Do lado brasileiro, Lula disse que a Itália não se opunha ao tratado e que as resistências decorriam da pressão de agricultores locais. O presidente, no entanto, demonstrou confiança de que o país deveria aderir ao acordo.

Meloni dizia que a distribuição de verbas para a agricultura na União Europeia estava prejudicando a Itália e que, então, ela estava com problemas com os produtores agrícolas, de modo que não poderia assinar o acordo neste momento

— relatou o presidente.

Lula se reuniu neste domingo (17) com a primeira-ministra da Itália, Giorgia Meloni — Foto: Eraldo Peres/AP

O presidente francês, Emmanuel Macron, afirmou em comunicado nesta quinta-feira (8) que a França votará contra o acordo entre a União Europeia e o Mercosul.

A declaração de Macron reforça a França como o principal foco de resistência ao avanço do acordo. Ao lado do país, também se posicionam outros membros do bloco europeu, como Irlanda, Hungria e Polônia.

Entre produtores rurais da França, o acordo com o Mercosul é visto como uma ameaça, diante do receio de concorrência com produtos latino-americanos mais baratos e submetidos a padrões ambientais diferentes dos exigidos pela UE.

O governo francês decretou nesta quarta-feira (7) a suspensão temporária das importações de alguns produtos agrícolas, em especial os provenientes da América do Sul tratados com agrotóxicos proibidos no bloco europeu.

A medida, que entrou em vigor no dia seguinte e terá duração de um ano, ainda depende de aval da Comissão Europeia.

Emmanuel Macron durante evento de líderes da União Europeia em 15 de dezembro de 2023 — Foto: Johanna Geron/REUTERS

Na outra ponta do debate, Alemanha e Espanha mantêm apoio firme ao avanço do tratado.
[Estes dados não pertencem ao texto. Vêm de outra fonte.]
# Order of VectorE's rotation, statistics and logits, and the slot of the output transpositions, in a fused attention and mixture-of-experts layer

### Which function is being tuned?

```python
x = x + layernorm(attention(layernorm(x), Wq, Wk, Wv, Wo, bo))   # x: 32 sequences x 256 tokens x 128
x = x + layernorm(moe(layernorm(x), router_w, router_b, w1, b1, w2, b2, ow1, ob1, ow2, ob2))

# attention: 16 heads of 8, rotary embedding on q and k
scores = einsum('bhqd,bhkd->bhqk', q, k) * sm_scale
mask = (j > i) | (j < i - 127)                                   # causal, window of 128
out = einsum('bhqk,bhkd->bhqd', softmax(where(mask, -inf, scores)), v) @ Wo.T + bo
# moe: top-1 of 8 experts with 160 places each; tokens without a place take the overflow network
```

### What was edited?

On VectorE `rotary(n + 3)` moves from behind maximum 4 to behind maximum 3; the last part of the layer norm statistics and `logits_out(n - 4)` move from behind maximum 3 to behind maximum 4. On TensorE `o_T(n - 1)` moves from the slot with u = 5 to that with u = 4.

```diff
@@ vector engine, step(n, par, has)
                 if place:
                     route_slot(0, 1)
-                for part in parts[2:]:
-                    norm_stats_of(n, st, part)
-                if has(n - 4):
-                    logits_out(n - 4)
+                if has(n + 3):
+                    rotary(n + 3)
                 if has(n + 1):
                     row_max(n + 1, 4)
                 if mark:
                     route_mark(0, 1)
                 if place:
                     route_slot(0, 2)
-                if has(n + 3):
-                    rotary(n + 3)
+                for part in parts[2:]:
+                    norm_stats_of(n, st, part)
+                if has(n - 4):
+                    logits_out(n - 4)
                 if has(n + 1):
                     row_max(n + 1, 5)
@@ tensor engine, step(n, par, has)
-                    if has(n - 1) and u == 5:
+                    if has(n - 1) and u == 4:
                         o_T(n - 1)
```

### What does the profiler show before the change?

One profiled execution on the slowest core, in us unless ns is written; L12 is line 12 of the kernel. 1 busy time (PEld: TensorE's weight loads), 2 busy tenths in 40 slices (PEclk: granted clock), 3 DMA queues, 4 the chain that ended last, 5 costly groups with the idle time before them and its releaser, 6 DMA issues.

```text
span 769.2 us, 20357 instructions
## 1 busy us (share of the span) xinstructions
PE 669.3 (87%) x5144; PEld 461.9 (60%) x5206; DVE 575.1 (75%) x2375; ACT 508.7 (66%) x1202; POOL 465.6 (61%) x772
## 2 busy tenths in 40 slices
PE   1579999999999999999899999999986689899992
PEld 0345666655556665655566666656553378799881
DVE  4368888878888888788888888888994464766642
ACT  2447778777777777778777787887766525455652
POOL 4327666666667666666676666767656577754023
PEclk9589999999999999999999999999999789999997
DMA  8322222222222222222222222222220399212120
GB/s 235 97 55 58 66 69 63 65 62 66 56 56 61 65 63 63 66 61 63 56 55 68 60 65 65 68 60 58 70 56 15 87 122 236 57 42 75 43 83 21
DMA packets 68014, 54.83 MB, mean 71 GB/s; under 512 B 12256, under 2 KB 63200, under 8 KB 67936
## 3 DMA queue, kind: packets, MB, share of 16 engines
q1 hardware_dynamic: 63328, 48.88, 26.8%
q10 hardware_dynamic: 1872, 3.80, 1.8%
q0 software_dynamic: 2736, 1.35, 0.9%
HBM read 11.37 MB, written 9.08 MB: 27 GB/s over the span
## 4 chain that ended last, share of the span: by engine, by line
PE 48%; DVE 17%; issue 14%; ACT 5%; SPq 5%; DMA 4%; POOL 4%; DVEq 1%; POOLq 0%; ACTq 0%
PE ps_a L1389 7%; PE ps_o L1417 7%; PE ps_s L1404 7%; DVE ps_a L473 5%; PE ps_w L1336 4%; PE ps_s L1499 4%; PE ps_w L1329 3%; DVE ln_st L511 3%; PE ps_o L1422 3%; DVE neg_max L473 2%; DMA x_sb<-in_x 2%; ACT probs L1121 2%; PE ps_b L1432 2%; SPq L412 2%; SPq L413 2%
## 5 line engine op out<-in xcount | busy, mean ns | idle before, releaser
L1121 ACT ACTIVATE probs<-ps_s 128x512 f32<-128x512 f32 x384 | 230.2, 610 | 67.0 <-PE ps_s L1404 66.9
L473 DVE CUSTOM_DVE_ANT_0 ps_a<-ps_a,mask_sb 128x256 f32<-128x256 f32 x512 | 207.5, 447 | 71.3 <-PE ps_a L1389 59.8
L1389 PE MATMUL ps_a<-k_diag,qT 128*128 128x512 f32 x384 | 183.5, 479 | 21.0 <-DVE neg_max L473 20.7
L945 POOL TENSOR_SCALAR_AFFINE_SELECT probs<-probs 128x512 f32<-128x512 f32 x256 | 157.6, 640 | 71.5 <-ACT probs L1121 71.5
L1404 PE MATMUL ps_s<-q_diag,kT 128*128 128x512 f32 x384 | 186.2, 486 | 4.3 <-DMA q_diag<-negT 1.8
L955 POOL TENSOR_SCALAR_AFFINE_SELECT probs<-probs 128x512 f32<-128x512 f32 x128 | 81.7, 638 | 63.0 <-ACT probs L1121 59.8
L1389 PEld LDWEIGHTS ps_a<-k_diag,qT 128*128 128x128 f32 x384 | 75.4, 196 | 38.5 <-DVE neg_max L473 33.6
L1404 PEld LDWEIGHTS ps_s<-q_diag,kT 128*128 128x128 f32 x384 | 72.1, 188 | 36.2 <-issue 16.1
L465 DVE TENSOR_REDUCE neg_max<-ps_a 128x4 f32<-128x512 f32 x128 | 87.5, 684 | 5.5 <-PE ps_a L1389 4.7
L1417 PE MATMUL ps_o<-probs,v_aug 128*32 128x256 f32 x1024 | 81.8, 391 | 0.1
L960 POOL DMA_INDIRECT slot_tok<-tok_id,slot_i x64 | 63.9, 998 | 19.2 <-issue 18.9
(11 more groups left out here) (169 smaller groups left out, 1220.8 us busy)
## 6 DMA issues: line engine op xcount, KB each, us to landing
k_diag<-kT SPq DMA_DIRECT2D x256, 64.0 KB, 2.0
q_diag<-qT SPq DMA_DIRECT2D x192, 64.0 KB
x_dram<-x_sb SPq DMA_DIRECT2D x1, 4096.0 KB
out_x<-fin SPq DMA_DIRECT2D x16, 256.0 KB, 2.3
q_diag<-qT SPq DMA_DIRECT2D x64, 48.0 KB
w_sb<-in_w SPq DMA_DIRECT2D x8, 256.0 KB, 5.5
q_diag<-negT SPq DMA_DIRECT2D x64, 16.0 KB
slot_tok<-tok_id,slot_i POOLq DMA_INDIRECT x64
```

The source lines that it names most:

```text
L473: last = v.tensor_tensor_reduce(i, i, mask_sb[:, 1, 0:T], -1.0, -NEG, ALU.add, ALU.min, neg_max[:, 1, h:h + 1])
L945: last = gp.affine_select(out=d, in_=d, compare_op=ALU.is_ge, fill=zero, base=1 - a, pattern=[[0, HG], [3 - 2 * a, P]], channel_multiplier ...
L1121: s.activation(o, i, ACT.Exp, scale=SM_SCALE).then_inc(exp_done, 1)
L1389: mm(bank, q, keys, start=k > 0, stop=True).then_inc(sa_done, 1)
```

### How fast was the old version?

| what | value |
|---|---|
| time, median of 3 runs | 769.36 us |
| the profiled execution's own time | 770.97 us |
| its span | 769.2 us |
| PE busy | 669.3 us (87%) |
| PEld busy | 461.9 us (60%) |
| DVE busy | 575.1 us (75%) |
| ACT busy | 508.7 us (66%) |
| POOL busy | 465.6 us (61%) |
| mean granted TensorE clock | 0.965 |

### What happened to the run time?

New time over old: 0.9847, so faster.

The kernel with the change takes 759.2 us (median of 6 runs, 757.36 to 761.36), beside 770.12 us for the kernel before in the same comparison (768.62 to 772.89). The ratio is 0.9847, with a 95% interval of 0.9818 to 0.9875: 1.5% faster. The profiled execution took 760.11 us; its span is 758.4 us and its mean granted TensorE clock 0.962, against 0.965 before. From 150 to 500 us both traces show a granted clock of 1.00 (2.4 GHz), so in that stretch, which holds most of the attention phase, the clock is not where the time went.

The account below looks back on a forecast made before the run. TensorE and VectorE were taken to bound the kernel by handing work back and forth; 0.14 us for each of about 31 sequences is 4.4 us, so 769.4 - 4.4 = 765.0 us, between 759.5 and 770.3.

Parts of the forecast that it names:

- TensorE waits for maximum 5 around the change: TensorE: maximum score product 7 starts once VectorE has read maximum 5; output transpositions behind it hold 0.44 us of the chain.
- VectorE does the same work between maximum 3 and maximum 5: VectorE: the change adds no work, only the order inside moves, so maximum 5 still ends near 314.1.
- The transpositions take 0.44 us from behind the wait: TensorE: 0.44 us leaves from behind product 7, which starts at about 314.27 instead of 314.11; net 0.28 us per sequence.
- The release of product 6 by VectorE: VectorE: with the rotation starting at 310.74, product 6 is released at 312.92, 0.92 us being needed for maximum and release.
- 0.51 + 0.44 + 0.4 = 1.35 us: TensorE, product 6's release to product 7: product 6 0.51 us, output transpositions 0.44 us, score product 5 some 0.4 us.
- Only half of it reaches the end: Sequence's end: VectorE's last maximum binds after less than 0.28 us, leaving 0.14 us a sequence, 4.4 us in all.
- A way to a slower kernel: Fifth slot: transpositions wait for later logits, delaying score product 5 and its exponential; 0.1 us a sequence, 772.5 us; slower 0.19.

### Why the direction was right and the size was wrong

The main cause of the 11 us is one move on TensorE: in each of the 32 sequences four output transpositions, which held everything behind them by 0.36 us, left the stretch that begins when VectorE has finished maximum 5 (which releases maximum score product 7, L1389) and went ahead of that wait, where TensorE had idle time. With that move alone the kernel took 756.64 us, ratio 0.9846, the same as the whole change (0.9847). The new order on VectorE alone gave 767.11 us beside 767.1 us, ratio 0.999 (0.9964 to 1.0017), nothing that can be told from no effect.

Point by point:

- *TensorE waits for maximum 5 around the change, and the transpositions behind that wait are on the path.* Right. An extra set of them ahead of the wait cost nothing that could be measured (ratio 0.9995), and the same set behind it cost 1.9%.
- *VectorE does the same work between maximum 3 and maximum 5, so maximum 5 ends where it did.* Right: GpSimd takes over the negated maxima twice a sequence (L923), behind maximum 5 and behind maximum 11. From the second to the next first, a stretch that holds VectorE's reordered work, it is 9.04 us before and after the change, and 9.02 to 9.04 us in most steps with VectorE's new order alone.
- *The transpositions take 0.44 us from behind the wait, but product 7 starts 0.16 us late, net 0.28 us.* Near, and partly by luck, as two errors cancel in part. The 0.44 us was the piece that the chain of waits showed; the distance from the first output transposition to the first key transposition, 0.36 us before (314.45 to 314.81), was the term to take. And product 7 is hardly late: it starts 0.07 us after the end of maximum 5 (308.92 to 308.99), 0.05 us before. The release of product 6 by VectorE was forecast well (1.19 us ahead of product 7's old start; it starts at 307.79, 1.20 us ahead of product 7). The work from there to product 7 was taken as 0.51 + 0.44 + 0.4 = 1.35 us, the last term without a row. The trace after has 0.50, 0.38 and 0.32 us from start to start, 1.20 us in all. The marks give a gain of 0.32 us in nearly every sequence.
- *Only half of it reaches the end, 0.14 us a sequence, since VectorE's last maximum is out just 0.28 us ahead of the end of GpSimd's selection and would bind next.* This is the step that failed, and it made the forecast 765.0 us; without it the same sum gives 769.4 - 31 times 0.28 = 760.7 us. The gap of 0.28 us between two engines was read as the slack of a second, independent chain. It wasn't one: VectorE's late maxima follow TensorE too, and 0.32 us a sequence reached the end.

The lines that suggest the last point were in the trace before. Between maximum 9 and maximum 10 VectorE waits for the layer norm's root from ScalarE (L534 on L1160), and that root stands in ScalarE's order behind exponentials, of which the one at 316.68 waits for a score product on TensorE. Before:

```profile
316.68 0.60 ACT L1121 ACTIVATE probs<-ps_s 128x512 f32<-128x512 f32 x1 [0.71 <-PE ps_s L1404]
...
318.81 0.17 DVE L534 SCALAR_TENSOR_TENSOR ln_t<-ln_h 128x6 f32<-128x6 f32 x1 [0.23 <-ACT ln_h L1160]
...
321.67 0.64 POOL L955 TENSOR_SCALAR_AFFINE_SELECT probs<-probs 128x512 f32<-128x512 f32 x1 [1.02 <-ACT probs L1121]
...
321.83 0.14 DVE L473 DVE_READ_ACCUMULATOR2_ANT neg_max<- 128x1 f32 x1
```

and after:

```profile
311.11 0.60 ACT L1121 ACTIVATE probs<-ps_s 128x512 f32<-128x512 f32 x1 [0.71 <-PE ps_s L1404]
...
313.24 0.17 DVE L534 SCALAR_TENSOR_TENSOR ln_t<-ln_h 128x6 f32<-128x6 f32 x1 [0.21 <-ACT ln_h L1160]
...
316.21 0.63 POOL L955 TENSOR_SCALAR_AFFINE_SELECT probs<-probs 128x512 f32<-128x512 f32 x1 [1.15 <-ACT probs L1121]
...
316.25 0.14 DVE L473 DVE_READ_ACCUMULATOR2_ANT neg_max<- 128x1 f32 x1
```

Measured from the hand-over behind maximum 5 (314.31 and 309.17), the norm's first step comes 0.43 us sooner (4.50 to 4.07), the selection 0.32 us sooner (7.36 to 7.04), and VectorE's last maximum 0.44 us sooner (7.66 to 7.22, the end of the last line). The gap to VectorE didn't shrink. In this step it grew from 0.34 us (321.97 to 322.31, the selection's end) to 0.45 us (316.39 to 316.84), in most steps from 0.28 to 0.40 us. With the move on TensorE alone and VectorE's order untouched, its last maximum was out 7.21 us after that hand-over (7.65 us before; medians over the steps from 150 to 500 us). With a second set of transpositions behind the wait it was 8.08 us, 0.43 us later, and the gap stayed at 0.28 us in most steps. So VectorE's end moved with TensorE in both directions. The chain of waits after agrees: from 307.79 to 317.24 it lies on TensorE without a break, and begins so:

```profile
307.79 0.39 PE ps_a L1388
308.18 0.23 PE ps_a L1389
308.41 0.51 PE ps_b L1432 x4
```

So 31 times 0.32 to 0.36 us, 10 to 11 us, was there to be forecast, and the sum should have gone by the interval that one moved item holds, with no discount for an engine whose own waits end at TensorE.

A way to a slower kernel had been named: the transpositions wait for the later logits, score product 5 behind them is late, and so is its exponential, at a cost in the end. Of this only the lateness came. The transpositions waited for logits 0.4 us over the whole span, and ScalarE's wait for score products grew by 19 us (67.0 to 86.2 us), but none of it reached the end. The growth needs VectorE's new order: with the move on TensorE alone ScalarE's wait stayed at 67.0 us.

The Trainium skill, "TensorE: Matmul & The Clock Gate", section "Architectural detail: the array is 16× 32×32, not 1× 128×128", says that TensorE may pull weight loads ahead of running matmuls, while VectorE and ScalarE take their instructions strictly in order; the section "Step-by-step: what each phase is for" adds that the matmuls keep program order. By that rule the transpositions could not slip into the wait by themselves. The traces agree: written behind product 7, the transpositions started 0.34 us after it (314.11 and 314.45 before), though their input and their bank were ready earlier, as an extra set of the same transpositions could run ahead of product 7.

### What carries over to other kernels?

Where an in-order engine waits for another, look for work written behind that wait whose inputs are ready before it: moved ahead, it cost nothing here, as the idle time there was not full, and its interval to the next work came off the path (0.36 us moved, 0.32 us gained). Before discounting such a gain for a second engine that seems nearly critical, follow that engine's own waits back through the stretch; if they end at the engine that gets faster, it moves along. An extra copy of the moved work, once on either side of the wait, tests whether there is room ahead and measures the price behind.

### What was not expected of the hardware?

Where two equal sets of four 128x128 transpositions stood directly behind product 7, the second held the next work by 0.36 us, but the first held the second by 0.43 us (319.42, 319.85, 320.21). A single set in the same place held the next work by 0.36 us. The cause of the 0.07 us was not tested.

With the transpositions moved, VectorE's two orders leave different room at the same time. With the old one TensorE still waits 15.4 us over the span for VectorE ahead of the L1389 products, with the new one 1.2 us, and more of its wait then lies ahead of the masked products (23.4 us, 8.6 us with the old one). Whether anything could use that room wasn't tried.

O chanceler alemão, Friedrich Merz, e o primeiro-ministro espanhol, Pedro Sánchez, defendem que a União Europeia leve adiante o acordo firmado.
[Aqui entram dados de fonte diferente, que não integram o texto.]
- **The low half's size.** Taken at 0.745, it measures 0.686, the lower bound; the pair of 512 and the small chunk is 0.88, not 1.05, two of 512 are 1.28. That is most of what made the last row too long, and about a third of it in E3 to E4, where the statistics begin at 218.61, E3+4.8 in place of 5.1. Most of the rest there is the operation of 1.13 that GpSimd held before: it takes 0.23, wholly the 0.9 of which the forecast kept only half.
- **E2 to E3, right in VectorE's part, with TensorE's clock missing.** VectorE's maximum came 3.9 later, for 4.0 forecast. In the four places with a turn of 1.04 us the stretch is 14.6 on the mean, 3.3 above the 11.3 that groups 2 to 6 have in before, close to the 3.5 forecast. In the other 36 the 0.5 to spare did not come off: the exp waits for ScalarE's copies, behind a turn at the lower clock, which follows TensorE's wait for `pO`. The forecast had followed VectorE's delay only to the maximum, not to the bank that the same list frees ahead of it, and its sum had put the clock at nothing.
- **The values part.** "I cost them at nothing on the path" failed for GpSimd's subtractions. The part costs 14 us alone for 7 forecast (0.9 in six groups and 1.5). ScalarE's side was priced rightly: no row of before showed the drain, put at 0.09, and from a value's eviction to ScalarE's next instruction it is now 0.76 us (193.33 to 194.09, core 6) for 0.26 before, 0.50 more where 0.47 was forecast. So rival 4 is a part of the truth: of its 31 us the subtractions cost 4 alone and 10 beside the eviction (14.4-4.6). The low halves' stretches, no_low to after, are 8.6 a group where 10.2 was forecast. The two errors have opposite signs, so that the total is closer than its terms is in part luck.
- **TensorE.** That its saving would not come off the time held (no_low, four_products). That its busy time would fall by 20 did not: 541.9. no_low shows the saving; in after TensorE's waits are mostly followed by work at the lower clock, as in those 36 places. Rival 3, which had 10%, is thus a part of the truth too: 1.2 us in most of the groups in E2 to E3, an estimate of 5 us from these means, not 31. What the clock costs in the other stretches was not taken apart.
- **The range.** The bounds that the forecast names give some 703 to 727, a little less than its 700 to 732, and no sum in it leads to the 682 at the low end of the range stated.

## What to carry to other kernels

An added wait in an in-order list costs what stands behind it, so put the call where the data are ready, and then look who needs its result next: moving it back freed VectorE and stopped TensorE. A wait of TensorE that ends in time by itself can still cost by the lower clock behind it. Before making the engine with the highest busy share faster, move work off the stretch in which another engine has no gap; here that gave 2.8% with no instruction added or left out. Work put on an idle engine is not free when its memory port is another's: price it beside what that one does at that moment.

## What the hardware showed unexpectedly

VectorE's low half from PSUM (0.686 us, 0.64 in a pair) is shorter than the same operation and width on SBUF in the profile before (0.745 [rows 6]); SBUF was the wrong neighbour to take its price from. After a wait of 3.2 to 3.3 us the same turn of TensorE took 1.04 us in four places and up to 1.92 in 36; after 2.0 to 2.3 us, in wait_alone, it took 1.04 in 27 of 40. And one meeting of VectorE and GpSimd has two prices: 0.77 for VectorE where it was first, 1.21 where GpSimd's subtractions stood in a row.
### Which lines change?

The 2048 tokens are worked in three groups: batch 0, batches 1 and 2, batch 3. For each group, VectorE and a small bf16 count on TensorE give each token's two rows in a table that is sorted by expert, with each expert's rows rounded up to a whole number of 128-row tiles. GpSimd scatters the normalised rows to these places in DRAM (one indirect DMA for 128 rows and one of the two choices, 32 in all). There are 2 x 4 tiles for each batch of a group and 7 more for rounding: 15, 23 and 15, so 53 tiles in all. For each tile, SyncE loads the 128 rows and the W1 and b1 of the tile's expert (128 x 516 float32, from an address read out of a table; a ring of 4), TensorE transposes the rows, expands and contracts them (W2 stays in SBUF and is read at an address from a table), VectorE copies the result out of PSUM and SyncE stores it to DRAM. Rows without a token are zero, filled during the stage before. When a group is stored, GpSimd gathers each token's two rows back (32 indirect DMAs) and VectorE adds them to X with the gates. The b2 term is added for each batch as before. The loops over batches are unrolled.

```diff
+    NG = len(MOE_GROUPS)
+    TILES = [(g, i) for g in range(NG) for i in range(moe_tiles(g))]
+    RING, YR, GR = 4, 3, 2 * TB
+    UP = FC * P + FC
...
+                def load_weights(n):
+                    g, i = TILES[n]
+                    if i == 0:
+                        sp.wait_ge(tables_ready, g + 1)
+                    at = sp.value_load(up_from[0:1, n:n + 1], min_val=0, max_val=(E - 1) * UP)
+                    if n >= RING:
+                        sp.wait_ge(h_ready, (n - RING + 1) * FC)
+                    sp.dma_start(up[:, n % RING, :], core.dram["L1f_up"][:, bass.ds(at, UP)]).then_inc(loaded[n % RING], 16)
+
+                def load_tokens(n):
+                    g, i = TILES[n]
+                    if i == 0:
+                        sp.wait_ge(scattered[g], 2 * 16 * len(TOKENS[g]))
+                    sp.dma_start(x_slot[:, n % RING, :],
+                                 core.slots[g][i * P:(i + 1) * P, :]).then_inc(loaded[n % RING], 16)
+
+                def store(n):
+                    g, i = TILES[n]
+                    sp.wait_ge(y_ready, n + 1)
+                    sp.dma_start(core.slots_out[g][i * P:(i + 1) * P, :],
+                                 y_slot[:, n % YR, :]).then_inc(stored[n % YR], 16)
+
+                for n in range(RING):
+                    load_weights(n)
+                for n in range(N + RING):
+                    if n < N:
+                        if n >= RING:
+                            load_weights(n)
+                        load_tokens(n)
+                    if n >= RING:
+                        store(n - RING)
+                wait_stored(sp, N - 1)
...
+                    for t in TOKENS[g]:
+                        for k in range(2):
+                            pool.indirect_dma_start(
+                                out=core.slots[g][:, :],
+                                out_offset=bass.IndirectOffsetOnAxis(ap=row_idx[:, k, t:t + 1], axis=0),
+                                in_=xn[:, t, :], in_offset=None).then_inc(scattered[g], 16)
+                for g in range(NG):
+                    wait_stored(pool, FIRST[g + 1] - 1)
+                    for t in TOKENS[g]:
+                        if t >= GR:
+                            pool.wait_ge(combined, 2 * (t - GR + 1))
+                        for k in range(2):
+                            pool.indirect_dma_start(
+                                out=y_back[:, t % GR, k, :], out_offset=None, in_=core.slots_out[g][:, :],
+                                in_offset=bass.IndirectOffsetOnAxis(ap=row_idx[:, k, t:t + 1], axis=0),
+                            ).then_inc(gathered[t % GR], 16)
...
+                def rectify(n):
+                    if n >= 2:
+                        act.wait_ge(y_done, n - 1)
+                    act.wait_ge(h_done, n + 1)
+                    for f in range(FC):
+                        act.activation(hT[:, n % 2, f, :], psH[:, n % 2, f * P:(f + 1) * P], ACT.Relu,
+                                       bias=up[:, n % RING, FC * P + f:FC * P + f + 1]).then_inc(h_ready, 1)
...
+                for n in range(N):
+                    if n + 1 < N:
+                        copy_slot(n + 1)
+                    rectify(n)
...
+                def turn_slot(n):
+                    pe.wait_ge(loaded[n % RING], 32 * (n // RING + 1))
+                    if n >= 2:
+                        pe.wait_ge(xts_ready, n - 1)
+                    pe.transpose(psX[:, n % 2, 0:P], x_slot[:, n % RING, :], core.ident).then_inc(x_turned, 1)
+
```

Para esses governos, o pacto pode ajudar a mitigar os efeitos das tarifas impostas pelos Estados Unidos a produtos europeus e, ao mesmo tempo, reduzir a dependência do bloco em relação à China, ao ampliar o acesso a minerais estratégicos e a novos mercados.

Embora a resistência se concentre no agronegócio, o tratado vai além da área agrícola e inclui regras para indústria, serviços, investimentos e propriedade intelectual, o que explica o apoio de outros setores econômicos.